La loi française ne leur octroie pas de place spécifique malgré leurs soins et leurs attentions. Elle ne fait d’ailleurs référence à eux qu’aux travers de quelques dispositions :

Ainsi, l’article du 371-4 du Code Civil précise que « le juge aux affaires familiales fixe les modalités des relations entre l’enfant et un tiers, parent ou non, en particulier lorsque ce tiers a résidé de manière stable avec lui et l’un de ses parents, a pourvu à son éducation, à son entretien ou à son installation, et a noué avec lui des liens affectifs durables ».

Mais ce droit de visite des « ex » en cas de séparation est subordonné à la démonstration préalable de l’intérêt de l’enfant et n’est qu’une simple faculté soumise à l’appréciation souveraine des juges du fond.

La Cour Européenne des Droits de l’Homme considère pour autant que doit exister un juste équilibre entre l’intérêt de l’ex-compagne à la préservation de sa vie privée et familiale et l’intérêt supérieur de l’enfant.

CEDH 7 avril 2022 CALLAMAND C/ FRANCE n° 2338/20

L’article 377-1 du Code Civil dispose quant à lui que « le jugement de délégation peut prévoir, pour les besoins d’éducation de l’enfant, que les père et mère, ou l’un d’eux, partageront tout ou partie de l’exercice de l’autorité parentale avec le tiers délégataire. Le partage nécessite l’accord du ou des parents en tant qu’ils exercent l’autorité parentale ».

En dehors de ces deux situations légales, toutes les relations entre les beaux-pères et belles-mères et l’enfant du conjoint relève du « meilleur accord », c’est-à-dire de la volonté des parents réels et de la bonne entente avec ceux-ci. L’intérêt supérieur de l’enfant ne confère, en effet, pas aux beaux-enfants de liberté relationnelle avec ces adultes qui font partie de leur vie.

Ils ne sont pas tout à fait des tiers car ils partagent leur maison ainsi que leur quotidien, prennent soin d’eux et participent à leur éducation.  Cependant, les liens de fait sont écrasés par les liens de sang : Seule l’adoption permet de rétablir un certain équilibre selon la règle manichéenne du tout ou rien.

Frères et sœurs : demi ou quasi

Les premiers sont les frères et sœurs qui ont un parent en commun, père ou mère seulement : ils sont des moitiés dans une équation où priment les nombres entiers.

Les seconds vivent en fratrie sans aucun lien de sang entre eux, liés par le couple formé par un de leurs parents respectifs : ils sont des « presque », moins que divisés, juste intégralement dilués.

A ces deux statuts de naissance, la Loi répond distinctement, enserrée par la parentalité biologique qui séparent les demi et les quasi-frères et sœurs.

Selon l’article 371-5 du Code Civil, « l’enfant ne doit pas être séparé de ses frères et sœurs, sauf si cela n’est pas possible ou si son intérêt commande une autre solution. S’il y a lieu, le juge statue sur les relations personnelles entre les frères et sœurs ».
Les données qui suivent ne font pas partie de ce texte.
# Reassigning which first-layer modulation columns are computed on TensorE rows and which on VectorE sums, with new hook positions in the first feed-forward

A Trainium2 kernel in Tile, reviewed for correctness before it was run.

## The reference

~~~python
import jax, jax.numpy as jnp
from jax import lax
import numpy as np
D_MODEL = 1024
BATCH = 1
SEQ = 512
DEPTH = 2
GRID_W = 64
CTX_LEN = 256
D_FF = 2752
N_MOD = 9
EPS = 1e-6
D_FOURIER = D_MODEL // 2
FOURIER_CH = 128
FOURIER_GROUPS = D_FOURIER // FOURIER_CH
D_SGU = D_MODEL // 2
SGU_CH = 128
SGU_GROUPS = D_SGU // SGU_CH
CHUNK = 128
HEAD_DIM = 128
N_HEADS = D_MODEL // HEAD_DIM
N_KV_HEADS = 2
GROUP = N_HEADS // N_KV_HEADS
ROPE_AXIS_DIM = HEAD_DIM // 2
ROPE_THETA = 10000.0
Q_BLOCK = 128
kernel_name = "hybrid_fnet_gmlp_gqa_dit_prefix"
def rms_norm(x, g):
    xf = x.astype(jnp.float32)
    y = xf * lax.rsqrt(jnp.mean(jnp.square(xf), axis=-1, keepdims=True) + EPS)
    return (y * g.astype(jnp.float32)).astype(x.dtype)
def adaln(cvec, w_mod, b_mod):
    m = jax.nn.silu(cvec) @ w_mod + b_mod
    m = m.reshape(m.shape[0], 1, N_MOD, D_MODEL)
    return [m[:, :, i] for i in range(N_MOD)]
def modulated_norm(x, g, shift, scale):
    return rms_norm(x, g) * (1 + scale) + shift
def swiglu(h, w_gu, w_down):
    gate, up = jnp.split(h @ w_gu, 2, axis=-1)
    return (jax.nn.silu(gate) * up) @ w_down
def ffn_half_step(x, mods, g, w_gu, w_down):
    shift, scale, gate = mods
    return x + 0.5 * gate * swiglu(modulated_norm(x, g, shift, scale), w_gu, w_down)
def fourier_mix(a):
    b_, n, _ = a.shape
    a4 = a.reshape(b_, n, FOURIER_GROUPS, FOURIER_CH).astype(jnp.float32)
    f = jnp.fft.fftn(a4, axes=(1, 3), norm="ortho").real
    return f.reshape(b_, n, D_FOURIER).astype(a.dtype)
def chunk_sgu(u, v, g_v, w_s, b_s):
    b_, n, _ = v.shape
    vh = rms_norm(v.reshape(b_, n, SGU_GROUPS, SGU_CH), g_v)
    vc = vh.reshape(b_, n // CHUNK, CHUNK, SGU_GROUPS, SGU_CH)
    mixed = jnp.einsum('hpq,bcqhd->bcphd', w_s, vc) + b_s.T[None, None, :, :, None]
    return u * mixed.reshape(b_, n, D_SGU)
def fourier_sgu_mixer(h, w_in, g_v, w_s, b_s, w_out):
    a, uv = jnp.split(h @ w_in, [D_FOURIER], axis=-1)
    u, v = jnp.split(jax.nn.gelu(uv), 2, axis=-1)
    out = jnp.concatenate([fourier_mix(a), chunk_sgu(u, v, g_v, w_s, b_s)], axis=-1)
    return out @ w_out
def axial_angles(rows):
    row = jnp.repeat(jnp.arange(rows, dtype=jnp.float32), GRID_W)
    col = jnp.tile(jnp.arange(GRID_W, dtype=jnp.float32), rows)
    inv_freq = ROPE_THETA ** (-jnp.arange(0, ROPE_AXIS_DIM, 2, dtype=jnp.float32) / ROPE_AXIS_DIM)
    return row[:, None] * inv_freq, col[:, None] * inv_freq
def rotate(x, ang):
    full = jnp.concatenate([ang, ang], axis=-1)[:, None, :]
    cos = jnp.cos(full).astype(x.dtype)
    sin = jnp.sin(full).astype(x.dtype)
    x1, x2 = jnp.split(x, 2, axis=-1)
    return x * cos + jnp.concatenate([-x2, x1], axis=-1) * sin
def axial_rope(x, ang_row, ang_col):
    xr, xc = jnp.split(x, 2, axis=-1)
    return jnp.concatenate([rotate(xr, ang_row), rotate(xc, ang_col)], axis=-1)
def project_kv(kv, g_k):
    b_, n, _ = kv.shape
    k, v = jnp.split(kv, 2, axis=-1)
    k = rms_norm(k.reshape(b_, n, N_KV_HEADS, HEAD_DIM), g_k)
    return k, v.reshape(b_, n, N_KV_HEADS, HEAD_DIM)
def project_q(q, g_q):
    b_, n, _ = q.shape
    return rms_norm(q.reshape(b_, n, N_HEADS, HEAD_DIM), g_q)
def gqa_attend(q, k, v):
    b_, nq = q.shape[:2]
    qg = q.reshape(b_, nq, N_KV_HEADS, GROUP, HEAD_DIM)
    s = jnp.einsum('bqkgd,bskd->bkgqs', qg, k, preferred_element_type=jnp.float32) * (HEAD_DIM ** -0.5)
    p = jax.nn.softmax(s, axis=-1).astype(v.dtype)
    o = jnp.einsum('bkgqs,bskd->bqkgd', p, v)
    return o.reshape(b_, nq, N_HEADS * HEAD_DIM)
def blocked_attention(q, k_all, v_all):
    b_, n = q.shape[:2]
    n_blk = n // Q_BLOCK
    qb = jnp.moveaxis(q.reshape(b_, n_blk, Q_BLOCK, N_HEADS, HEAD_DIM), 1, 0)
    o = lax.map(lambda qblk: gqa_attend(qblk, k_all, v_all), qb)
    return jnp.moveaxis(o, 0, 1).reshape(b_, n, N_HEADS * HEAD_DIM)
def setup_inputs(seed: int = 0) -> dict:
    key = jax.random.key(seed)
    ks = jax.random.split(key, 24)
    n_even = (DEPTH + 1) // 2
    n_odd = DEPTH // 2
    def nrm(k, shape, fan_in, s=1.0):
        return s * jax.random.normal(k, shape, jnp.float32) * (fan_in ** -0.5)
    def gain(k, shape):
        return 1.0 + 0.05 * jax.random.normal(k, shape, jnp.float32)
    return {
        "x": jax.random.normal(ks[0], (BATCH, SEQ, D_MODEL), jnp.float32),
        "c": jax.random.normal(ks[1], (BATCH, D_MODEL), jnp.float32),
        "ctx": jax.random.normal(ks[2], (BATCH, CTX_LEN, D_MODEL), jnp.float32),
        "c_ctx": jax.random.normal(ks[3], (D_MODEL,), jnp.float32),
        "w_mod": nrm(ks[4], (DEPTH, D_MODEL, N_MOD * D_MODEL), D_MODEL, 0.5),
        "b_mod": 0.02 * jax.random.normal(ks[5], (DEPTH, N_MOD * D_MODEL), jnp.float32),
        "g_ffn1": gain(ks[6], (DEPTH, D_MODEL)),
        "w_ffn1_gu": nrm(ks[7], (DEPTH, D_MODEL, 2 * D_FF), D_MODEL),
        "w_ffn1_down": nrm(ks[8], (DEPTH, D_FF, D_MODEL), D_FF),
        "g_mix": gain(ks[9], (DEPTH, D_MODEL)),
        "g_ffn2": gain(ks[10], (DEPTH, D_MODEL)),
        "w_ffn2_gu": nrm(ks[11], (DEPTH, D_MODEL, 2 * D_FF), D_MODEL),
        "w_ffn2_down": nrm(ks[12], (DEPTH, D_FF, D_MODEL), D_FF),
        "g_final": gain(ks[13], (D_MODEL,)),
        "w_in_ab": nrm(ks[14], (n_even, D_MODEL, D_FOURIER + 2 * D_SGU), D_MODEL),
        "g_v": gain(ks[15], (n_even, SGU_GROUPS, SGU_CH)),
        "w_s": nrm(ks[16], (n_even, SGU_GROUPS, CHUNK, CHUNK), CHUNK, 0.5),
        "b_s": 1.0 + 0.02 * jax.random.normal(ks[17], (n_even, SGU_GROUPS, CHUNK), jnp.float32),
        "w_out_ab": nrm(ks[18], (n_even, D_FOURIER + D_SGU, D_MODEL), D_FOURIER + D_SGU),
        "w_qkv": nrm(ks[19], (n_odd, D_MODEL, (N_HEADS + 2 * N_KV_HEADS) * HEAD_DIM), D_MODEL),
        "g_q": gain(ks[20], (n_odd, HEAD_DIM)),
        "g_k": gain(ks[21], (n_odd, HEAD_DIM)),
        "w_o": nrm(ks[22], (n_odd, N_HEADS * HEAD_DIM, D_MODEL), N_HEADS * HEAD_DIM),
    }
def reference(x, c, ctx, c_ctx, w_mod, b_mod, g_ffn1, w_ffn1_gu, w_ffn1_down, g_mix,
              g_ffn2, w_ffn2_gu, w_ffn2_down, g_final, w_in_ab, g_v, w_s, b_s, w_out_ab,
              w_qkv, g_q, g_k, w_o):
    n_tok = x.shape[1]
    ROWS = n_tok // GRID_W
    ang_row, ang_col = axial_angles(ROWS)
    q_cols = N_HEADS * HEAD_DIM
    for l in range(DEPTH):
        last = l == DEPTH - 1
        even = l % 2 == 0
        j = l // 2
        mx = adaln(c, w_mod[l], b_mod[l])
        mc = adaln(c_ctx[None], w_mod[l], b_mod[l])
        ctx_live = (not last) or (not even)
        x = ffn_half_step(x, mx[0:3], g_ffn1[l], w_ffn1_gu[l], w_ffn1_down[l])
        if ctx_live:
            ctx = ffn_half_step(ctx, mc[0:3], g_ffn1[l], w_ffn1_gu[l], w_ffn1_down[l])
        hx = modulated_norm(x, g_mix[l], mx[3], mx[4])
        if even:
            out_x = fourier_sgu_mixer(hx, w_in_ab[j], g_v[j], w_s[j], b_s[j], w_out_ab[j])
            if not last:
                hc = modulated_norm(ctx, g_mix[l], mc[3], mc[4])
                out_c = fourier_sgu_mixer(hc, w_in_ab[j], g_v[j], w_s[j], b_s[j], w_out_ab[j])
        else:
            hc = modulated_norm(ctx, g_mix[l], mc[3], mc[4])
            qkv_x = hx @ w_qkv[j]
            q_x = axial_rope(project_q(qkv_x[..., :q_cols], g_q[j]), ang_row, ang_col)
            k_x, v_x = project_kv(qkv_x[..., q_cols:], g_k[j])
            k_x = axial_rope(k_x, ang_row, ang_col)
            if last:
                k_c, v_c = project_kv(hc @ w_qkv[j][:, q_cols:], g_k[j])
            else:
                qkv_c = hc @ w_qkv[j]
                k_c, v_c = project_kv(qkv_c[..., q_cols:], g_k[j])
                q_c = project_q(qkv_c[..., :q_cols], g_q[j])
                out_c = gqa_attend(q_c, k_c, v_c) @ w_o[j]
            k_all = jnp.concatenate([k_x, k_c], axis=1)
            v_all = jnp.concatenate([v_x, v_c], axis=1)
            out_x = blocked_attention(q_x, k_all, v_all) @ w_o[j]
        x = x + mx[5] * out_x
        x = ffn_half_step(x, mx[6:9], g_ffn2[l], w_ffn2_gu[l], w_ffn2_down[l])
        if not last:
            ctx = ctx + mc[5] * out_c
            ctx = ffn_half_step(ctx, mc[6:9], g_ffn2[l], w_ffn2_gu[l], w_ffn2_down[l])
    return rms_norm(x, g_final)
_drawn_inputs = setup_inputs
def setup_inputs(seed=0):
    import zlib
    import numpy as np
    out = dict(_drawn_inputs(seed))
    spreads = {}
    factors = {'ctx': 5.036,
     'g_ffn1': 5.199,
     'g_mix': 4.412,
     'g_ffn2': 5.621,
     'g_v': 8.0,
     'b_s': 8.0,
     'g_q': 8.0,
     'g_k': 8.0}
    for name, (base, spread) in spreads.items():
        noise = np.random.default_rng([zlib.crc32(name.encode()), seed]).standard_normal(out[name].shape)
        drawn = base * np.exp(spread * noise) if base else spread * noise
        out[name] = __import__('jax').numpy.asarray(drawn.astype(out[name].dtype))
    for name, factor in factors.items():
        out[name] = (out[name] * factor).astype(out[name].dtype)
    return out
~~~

Les relations fraternelles étant ici privilégiées, ces dispositions sont applicables aux demi-frères et sœurs à condition que les circonstances le permettent.

Mais les quasi-frères et sœurs sont exclus de ce dispositif à défaut de lien de parenté collatérale : ils sont relégués au cercle extra-familial, celui des camarades de classe, des amis proches ou des copains de loisir.

Bien que selon les statistiques de l’INED en 2023, 10,4 % des enfants de moins de 18 ans vivent dans une famille recomposée, en droit, la fratrie n’existe pas sans filiation.

Ainsi un enfant pourrait cesser d’entretenir des liens avec celui ou celle qui vit avec lui tandis qu’il continuerait de voir celui ou celle avec lequel il partage la moitié des vacances scolaires. Comment un enfant pourrait raisonnablement comprendre cette organisation juridique d’adultes si éloignée de sa réalité ?

Aujourd’hui, seul l’article 3 de la Convention relative aux droits de l’enfant se référant à l’intérêt supérieur de l’enfant peut permettre atténuée les conséquences entre fratrie de droit et fratrie de fait.